Kolkata:The P V Narasimha Rao government in the 1990s had been on the verge of bringing to India the ashes, believed to be the mortal remains of Subhas Chandra Bose now kept at the Renkoji Temple in Japan, but was dissuaded from doing so due to an intelligence report, which warned that controversy surrounding the issue could lead to riots in Kolkata, a grandnephew of Netaji said.
Making a fervent plea for bringing back the ashes kept in an urn in the Buddhist shrine in Tokyo since September 1945, Ashish Ray, also an author and researcher on the legendary freedom fighter, said the legal rights to the mortal remains should belong to Netaji's daughter Prof.
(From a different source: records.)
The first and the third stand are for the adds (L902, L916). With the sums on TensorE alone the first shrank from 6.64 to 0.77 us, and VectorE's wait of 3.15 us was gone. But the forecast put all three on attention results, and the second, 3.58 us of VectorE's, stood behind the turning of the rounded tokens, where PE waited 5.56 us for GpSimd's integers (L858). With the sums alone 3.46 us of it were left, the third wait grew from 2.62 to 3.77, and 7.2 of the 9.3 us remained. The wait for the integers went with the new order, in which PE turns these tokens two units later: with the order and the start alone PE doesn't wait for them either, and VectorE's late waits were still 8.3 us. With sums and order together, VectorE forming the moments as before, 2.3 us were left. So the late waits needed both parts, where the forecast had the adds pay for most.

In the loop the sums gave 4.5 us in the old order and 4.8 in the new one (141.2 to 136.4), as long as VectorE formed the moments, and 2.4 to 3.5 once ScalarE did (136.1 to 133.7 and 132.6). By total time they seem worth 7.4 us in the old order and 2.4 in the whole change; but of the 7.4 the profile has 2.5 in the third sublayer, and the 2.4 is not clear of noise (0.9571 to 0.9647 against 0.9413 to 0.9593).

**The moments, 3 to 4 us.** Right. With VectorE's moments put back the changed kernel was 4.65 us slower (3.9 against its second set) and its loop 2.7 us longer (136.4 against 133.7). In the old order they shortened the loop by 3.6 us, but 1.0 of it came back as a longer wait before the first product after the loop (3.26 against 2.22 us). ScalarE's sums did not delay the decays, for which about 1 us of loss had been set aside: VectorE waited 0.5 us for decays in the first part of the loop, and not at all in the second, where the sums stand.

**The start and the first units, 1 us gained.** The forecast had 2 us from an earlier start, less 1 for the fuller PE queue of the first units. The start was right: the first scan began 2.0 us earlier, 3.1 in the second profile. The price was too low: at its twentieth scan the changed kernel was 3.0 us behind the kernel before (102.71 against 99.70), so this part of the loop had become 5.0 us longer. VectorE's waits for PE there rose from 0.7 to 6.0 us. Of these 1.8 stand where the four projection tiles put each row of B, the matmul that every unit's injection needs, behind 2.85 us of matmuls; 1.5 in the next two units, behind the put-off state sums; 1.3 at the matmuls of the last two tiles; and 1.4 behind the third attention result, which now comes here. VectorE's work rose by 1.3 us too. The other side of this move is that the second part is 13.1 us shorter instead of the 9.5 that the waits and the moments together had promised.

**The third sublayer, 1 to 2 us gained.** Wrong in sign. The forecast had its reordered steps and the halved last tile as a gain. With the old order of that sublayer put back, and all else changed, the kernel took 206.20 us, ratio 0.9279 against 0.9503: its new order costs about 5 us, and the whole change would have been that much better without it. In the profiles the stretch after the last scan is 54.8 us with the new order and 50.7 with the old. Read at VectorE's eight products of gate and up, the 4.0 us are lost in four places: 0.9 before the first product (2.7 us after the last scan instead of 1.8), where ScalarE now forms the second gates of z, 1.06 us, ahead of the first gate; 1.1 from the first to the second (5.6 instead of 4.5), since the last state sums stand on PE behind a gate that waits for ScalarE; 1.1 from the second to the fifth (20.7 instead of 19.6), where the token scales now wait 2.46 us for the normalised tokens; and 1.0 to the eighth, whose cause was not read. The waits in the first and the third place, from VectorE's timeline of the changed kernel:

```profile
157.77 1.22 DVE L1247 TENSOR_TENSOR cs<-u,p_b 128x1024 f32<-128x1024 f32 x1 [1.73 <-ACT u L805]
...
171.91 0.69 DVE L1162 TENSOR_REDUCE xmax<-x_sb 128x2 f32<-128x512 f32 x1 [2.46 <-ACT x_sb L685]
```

Anita Bose Pfaf, an economist living in Germany, and the Indian government should allow her to take charge of it.
Ray was speaking at a virtual seminar to commemorate the 78th anniversary of the founding of the Azad Hind Government by Bose, on Thursday, organised by the Indo-Japan Samurai Centre in collaboration with the Ministry of External Affairs.
The author whose books include ‘Laid to Rest' on the controversy over Netaji's death, said a high-powered committee that included Pranab Mukherjee, who later became India's President, was set up by then Prime Minister Narasimha Rao to look into the issue of bringing back the ashes.
However, “the Intelligence Bureau came up with a report warning of possible riots in Kolkata” over the issue, as many in the country believed in theories that Bose did not die in a plane crash on August 18, 1945 in Taipei, he said.
Among the theories floated are that Netaji survived the crash or it never happened and he was later incarcerated in a Soviet prison. Other hypotheses have it that Bose returned to India and lived as a ‘Sadhu' (monk), which has even spawned a popular Bengali film.
Prof. Sugata Bose, former MP and Gardiner Chair of Oceanic History and Affairs at Harvard University and author of several scholarly works on Bose, also speaking at the seminar, said “the meaningless controversy over Netaji's death should end.”